I am using the terms "article" and "essay" a bit loosely here. I write a lot of nonsense in a manner and vernacular that is meant to suggest that I know something about something, or understand something about something, but I am really not sure if I do. I have had a few bits of "formal" writing, games crit, art crit, that sort of thing, published over the years. Some of it I even got paid a handful of tenners for. Some of it still exists. Some of it has gone the way of the dodo, and is probably the exlusive province of the wayback machine, assuming there is anything left at all.
Sometimes, I'll just be browsing around on reddit and, instead of giving a simple answer to a simple question, I'll allow my response to balloon to a florid, multiparagraph affair, with a thesis and everything, so lengthy and verbose that reddit (the one social media platform commonly mocked for not only allowing length and verbosity but serving as a stomping ground for a particular species of "neckbeard" the members of which are want to wallow in the verbosity and length of their comments like hogs in mud) gives me an error when I actually try to hit the "submit" button, so I have to choose between spending another hour meticulous editing the piece, accept defeat and avoid posting entirely, thus admitting the fact that I just wasted an hour of my life, or split one comment into two, and sometimes even three, so that the nonexistent person who actually wants to read it in its entirety can, with a little extra work, do so.
This gets kind of tedious, since the same topics end up popping up over and over ("why do artists think AI is bad," or, "have I been cursed by my ex," or, "how do I get better at painting with color," or, "how do I summon Lilith, the Mother of Demons, Mistress of Night, Daughter of the Void"), and sometimes my brain tells me I should try to reapproach them anew, because THIS time I am sure to find a truly concise and perfectly formulated answer, and THIS time it will only be a paragraph or two of the most golden and honeyed truth. So I just end up writing different versions of the same multiparagraph monstrosity over, and over, and over again.

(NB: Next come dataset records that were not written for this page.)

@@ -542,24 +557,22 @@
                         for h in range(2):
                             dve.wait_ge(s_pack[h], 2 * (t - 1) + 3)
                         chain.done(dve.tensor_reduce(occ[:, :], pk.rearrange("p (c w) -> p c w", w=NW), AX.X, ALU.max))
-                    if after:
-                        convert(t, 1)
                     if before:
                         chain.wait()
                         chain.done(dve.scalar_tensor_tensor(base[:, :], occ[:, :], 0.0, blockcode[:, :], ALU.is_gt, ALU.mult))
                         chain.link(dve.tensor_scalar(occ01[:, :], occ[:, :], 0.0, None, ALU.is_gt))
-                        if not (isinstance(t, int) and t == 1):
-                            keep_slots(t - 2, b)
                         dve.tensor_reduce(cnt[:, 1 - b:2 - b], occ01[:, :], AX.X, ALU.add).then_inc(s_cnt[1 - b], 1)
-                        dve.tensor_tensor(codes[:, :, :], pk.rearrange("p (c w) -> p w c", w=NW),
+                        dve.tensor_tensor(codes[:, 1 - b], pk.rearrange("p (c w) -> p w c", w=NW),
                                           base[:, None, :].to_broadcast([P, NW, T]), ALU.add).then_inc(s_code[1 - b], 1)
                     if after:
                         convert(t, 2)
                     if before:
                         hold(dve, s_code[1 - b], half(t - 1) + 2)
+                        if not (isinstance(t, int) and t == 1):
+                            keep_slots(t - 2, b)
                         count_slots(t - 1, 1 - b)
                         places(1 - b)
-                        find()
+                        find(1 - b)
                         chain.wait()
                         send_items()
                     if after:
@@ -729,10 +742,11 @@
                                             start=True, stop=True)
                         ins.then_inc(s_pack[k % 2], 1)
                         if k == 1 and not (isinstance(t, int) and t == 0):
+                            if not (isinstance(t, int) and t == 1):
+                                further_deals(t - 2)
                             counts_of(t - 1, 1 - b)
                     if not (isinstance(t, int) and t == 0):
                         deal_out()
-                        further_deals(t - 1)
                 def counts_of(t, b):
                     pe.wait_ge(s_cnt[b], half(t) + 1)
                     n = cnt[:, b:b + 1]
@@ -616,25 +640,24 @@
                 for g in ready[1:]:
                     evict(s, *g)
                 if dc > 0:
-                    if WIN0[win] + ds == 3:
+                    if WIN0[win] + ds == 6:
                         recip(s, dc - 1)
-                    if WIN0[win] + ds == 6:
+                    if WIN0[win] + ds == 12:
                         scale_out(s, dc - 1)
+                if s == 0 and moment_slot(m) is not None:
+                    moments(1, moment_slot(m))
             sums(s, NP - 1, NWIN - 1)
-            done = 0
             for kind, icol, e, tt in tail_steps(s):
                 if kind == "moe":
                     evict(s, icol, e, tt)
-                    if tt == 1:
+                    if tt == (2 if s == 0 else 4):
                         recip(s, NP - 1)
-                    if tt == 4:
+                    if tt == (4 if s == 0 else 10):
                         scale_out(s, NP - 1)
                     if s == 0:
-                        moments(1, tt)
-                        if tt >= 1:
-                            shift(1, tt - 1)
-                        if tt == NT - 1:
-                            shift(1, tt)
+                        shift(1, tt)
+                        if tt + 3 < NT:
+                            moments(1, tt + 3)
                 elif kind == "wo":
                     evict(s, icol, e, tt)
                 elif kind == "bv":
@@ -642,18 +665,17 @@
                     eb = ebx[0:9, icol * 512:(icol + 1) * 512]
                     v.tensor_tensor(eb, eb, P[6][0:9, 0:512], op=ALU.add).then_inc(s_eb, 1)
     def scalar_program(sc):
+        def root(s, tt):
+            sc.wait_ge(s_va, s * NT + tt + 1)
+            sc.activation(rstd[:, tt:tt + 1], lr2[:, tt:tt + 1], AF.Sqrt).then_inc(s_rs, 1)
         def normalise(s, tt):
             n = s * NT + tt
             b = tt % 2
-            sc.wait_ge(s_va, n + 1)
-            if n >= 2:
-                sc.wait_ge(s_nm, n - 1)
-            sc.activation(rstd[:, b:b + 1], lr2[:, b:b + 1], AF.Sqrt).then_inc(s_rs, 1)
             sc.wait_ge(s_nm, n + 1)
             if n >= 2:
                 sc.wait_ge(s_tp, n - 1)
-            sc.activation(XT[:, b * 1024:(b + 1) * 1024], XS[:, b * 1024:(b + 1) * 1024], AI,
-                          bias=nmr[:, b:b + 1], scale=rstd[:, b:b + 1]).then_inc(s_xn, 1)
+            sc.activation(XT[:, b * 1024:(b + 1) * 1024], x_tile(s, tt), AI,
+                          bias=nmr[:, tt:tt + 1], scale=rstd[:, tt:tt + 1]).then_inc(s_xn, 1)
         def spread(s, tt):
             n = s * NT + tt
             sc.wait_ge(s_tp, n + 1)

And, like, I guess that's kind of fun sometimes. I suppose it's not the worst way to spend my time. Better than watching five different long plays of the same game one after the other, just to create the illusion that I am not utterly alone. Certainly better than a lot of assorted "wankery," literal or otherwise, that I could, and often do, sink my time into. But it's ... not optimal. If I write a really good, super long "think piece" about why so called "Artificial Intelligence" is neither new, nor intelligence, nor particularly interesting, and is really just a byproduct of corporate waste and the mounting desperation of a tech industry that can't cope with the looming threat of diminishing returns and very real physical barriers to continued economic growth, I want to have at least one version of that screed saved somewhere semi-central. That won't change the fact that nobody will read it (who the heck actually READS anything these days, let along some mentally ill goober's overexplained opinions), but at least I'll have a point of reference. Maybe sometimes I can just copy and paste instead of reinventing the wheel.
Anyway, yeah, that's what you can look forward to seeing here. Just, thoughts and such, not unlike my personal weblog, but a bit less, well, personal. Thoughts about "stuff" and "things," as opposed to thoughts about my own specific projects, neuroses, and so on. That said, there will be bleed(sic). That cannot be avoided, nor should it be.